Most Asian share markets were subdued on Friday and the dollar held onto its gains from safe-haven flows, after soft economic data from U.S. and China magnified concerns of a global slowdown, although Japanese stocks outperformed.
MSCI’s broadest index of Asia-Pacific shares outside Japan (.MIAPJ0000PUS) slipped 0.2% and was headed for a weekly decline of 0.8%, weighed lower by a slew of data from China that pointed to a sluggish economic recovery after the lift of COVID lockdowns.
Japan’s Nikkei (.N225), however, surged 0.8% to the highest level since November 2021, buoyed by strong earnings by Nissan (7201.T) and Honda (7267.T). Nasdaq futures rose 0.3% while the S&P 500 futures was 0.2% higher.
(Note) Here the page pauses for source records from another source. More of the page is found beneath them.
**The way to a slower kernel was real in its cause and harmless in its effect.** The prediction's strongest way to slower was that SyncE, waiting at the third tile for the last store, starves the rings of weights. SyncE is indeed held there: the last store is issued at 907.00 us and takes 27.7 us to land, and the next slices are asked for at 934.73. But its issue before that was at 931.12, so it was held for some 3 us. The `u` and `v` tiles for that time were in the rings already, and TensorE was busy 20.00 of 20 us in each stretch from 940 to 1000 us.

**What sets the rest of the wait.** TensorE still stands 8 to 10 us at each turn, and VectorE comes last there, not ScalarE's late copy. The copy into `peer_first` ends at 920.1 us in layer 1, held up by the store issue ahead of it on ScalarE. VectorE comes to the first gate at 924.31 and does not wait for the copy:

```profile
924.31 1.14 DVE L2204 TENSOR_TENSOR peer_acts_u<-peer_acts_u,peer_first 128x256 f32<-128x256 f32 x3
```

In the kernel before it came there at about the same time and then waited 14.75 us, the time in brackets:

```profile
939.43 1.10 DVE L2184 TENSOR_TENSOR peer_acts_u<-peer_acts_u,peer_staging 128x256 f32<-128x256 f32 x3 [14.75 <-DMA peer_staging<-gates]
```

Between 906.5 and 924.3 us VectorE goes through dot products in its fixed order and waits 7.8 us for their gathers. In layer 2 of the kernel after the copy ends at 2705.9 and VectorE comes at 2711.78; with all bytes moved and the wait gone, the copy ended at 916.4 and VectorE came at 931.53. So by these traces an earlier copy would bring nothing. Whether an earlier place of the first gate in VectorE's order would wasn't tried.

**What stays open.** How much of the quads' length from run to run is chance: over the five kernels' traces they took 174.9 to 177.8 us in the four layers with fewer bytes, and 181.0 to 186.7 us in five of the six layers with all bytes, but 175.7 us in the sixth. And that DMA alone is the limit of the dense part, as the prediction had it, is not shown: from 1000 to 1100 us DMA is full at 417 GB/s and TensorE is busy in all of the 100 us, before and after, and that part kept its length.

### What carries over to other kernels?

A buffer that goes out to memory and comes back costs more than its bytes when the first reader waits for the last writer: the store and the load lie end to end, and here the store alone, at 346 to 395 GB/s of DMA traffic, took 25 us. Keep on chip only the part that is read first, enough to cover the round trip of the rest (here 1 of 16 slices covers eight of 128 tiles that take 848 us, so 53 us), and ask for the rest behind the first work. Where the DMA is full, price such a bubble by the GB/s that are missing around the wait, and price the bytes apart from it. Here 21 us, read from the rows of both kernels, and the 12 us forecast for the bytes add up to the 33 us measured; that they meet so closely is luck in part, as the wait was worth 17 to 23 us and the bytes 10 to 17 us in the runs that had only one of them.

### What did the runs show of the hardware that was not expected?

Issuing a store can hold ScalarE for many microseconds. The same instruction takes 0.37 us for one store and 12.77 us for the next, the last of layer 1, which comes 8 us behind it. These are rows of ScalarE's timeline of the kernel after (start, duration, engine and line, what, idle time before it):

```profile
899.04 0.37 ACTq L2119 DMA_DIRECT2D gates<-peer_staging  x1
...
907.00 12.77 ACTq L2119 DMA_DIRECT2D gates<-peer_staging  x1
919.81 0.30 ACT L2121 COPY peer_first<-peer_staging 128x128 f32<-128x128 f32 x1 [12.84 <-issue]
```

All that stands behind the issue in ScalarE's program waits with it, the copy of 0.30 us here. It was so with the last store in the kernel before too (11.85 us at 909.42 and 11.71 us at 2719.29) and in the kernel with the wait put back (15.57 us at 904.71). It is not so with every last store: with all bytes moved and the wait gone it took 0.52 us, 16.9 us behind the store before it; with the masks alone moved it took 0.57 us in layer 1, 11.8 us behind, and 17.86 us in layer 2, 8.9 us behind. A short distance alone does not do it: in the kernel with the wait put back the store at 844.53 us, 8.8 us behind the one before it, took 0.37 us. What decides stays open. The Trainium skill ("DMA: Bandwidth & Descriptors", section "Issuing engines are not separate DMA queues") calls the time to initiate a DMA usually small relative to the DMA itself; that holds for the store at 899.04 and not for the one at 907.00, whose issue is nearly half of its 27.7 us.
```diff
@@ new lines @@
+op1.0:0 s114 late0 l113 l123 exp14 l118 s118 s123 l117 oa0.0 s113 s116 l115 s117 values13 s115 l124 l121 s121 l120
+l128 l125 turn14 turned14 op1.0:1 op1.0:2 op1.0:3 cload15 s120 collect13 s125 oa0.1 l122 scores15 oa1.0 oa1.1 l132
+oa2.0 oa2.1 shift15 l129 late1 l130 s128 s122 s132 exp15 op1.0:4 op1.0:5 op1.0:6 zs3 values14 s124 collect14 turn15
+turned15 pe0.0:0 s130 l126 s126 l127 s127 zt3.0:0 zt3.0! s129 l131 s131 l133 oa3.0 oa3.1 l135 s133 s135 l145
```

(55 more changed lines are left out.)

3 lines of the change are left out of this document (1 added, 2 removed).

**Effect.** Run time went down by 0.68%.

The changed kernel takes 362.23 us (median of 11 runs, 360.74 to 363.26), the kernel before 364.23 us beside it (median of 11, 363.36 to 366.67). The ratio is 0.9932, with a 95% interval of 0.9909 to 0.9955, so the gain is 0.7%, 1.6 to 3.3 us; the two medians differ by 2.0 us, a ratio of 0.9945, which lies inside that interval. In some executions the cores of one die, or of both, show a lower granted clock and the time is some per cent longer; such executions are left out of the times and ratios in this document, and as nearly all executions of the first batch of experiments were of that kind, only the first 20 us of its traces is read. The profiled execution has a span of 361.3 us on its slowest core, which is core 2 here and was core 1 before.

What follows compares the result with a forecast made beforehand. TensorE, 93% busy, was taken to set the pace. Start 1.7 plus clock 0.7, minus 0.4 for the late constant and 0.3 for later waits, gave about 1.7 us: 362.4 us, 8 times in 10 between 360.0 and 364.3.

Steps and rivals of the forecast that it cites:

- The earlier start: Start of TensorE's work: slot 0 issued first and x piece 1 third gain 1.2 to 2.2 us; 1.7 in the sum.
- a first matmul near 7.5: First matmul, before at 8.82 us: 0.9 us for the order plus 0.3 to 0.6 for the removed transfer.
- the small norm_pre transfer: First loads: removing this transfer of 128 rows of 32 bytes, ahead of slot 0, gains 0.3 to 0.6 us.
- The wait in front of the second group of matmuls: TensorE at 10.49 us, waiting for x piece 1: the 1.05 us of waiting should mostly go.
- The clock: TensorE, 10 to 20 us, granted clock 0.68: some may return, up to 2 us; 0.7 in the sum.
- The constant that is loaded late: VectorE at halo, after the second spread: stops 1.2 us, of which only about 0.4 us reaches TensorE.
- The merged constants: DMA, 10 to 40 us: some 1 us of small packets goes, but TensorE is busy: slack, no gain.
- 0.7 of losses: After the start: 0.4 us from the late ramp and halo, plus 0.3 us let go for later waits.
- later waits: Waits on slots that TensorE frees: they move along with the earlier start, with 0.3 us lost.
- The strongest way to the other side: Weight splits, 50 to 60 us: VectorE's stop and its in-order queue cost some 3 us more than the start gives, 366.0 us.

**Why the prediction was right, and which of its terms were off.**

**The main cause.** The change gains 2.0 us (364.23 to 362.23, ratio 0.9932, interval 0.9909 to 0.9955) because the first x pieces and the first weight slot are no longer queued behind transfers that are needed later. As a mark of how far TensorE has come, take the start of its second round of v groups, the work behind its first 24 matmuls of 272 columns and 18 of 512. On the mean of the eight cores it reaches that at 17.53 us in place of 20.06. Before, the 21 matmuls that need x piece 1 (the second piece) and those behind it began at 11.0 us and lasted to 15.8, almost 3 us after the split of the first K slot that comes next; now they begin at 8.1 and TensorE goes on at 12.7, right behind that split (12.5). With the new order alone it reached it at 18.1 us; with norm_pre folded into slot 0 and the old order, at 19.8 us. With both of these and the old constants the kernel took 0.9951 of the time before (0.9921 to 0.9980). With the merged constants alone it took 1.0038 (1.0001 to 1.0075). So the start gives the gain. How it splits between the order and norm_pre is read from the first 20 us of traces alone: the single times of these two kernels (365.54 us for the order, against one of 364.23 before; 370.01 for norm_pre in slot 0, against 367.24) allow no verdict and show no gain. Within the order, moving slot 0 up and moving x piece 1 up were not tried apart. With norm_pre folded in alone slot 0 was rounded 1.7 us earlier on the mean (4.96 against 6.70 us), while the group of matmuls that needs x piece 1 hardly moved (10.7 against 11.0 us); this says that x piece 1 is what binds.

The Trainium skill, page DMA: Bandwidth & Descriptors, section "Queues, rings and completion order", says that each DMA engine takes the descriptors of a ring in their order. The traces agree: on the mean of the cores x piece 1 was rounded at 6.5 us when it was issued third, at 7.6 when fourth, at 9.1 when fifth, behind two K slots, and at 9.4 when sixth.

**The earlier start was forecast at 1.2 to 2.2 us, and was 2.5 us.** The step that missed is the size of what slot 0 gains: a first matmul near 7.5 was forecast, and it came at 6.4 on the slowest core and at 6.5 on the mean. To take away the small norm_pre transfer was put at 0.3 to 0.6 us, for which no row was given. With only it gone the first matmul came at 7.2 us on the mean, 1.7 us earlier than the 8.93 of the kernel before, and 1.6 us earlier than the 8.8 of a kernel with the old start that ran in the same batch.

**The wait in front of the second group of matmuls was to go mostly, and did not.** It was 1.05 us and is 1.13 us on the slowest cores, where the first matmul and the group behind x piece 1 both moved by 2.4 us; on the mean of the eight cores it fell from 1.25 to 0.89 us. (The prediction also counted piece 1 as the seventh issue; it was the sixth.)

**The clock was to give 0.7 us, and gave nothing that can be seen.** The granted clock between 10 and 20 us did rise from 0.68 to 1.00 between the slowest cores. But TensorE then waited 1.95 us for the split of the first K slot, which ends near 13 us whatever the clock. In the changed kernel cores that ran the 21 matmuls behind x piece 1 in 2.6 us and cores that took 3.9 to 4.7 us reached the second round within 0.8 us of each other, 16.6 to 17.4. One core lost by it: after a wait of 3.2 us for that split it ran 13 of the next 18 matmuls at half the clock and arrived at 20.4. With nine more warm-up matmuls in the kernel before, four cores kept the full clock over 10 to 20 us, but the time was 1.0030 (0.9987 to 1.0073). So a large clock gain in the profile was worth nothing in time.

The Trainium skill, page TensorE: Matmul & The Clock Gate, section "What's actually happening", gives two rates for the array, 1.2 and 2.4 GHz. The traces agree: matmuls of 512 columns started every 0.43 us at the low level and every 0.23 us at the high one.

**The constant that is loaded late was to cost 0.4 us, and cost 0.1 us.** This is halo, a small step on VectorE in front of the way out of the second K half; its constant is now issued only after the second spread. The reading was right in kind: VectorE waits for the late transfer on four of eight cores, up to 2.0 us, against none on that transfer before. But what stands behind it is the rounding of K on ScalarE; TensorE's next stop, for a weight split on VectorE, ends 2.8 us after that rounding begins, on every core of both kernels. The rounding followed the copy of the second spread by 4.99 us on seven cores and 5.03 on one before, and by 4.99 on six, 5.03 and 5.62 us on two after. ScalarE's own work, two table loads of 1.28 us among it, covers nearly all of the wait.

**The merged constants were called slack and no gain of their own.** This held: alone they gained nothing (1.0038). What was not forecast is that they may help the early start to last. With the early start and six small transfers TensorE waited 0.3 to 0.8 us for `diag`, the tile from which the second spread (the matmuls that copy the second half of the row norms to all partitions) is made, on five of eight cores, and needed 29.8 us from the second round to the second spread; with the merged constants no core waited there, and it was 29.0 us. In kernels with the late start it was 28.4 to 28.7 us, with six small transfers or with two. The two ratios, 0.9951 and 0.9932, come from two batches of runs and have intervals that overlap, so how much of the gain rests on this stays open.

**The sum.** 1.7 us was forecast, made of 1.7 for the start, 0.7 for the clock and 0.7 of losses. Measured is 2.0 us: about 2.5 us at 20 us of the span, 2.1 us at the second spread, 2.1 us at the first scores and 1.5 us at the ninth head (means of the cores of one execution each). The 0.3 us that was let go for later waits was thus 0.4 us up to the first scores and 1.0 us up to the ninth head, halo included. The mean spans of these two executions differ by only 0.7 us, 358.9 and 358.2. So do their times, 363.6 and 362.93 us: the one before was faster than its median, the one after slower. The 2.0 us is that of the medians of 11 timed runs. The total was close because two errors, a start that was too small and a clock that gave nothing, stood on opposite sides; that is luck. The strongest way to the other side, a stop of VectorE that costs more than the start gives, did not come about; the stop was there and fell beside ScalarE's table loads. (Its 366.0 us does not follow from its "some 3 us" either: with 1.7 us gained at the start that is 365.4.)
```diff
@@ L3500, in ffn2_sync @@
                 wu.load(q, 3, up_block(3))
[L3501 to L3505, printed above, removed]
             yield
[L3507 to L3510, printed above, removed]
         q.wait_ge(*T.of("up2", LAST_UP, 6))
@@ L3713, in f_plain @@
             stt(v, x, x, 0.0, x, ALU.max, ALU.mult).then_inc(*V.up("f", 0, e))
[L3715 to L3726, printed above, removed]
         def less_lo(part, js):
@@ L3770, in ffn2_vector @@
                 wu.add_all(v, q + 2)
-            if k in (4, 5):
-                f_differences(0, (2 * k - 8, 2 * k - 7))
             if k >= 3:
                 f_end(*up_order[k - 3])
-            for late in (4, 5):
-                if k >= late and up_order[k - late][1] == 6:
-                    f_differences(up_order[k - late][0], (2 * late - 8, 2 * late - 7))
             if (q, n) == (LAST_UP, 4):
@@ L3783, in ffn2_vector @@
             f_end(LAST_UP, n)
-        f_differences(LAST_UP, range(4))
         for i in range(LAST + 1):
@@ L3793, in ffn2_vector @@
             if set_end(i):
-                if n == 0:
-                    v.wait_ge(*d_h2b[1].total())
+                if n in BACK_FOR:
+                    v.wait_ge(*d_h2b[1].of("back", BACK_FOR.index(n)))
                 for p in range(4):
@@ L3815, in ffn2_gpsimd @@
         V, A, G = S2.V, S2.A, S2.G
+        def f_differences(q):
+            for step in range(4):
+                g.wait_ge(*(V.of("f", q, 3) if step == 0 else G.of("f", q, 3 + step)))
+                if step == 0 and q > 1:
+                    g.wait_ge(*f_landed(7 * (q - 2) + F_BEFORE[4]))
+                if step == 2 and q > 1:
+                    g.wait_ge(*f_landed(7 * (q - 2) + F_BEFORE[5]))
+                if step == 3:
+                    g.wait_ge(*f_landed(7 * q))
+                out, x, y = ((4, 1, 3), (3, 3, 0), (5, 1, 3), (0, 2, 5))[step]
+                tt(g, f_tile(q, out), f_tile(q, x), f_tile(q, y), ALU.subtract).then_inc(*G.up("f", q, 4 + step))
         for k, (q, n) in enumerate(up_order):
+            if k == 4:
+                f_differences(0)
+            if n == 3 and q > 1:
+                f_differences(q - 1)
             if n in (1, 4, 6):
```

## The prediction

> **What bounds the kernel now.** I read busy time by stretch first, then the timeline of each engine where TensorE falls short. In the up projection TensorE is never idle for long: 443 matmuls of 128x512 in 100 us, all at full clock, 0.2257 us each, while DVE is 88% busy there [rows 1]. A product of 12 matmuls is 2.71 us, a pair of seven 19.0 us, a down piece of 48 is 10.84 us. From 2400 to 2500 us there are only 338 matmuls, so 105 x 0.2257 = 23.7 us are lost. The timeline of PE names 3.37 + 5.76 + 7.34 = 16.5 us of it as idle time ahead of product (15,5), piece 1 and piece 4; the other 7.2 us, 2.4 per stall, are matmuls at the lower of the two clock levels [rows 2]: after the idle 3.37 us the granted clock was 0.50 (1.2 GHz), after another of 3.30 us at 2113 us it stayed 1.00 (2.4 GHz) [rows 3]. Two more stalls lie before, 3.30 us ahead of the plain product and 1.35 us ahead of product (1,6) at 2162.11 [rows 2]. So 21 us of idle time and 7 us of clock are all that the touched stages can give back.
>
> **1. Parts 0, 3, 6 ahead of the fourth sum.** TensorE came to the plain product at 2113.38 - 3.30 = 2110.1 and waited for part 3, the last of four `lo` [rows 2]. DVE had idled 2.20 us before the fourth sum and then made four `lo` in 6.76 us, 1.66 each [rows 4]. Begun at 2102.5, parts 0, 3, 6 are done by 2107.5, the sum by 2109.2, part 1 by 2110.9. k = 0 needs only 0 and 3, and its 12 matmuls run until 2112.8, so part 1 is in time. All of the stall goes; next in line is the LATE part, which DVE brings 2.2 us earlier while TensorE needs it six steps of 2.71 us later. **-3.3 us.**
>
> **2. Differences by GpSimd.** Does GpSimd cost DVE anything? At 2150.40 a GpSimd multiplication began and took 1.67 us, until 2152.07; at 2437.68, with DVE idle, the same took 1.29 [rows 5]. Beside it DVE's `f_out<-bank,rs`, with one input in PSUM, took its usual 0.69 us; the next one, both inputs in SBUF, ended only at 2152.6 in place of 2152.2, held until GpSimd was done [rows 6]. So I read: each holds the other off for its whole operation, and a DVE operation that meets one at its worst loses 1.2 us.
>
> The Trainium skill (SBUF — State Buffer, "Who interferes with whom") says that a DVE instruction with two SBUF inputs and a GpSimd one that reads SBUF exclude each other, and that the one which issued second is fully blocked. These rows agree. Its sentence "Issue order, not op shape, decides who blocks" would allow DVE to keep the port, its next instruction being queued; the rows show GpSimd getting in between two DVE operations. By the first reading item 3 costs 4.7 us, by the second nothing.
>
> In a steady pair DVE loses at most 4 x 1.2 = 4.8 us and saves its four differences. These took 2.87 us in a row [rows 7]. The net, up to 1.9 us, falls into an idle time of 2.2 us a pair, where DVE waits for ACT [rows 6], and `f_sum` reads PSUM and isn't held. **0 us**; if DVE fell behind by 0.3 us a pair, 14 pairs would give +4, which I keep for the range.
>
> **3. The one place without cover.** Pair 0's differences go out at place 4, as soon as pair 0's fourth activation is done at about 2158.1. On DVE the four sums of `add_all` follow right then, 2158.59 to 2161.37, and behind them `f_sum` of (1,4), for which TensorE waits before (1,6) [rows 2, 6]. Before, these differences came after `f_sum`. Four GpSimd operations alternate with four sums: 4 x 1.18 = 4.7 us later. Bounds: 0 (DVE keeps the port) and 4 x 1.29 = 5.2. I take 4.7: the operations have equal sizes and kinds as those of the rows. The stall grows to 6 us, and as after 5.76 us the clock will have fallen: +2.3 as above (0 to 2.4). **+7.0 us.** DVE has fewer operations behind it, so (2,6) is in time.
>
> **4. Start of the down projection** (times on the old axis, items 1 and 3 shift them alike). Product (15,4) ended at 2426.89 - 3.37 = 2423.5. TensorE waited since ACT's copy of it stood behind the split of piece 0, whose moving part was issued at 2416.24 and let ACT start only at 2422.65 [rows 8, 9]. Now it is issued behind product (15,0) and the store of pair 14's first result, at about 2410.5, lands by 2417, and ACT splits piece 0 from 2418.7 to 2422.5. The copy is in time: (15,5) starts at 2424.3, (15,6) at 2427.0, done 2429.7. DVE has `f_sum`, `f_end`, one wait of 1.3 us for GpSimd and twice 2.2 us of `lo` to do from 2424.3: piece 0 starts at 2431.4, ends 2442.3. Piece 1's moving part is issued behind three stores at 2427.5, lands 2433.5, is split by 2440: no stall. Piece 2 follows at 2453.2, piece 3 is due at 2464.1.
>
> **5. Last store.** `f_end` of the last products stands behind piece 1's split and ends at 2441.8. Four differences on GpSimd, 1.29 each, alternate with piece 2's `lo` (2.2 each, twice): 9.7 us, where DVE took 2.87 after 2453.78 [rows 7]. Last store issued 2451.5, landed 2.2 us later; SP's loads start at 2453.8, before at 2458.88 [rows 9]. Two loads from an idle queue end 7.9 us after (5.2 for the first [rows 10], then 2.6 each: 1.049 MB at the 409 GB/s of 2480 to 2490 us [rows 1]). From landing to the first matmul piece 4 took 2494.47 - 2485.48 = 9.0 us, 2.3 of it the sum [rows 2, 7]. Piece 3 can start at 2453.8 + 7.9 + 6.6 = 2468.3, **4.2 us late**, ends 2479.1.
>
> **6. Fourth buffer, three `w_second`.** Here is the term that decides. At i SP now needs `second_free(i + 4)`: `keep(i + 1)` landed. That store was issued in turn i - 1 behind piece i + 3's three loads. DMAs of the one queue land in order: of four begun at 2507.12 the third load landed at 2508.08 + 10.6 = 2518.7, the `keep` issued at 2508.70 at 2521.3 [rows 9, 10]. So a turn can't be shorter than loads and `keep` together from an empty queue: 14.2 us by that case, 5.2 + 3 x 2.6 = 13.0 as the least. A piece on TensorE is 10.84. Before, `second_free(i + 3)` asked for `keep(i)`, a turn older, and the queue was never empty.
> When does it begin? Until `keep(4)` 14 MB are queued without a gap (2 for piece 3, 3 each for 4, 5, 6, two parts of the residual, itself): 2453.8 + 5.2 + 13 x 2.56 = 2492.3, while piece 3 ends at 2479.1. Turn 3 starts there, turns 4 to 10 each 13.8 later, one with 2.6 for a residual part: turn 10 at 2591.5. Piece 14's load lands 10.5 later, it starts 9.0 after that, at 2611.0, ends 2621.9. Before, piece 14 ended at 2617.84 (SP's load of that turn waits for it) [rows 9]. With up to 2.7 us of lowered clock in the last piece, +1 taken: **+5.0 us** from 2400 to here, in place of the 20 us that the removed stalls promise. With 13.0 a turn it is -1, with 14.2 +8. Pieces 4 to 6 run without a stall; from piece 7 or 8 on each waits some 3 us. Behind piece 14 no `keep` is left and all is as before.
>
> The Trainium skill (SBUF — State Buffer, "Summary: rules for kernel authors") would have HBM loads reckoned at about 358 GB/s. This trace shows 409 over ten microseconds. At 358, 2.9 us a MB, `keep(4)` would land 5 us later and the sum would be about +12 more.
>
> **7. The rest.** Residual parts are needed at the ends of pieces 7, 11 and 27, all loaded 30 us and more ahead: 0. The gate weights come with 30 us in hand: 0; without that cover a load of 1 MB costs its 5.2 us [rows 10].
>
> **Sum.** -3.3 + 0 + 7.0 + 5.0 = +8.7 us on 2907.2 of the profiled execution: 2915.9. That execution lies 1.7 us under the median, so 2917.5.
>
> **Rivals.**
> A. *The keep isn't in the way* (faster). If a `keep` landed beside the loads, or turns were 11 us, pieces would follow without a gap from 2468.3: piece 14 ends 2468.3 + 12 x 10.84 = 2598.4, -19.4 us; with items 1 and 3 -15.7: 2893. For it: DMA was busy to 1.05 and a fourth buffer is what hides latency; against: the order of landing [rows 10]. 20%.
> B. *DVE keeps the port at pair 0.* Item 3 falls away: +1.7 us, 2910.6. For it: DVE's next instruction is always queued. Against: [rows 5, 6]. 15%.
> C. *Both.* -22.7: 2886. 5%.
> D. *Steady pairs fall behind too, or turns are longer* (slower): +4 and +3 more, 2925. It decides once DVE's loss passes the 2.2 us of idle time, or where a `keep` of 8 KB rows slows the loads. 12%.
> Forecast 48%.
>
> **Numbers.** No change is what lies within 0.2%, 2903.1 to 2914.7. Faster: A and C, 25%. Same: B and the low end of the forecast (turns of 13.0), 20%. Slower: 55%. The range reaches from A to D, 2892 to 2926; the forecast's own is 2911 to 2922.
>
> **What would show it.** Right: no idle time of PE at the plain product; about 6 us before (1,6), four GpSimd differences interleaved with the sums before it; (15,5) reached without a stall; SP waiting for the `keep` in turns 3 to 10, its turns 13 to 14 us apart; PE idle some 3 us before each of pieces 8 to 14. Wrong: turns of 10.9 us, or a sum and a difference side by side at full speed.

China’s bluechips (.CSI300) eased 0.1% in early trade although Hong Kong stocks (.HSI) eked out a small 0.2% gain, helped by a 8% jump in the e-commerce giant JD.com (9618.HK) on its earnings beat and leadership changes.
China’s economic recovery seems to be losing steam, with new bank loans tumbling sharply in April, consumer prices rising at the slowest pace in more than two years and imports unexpectedly contracting, driving in a plunge in commodity prices from copper, iron ore to oil.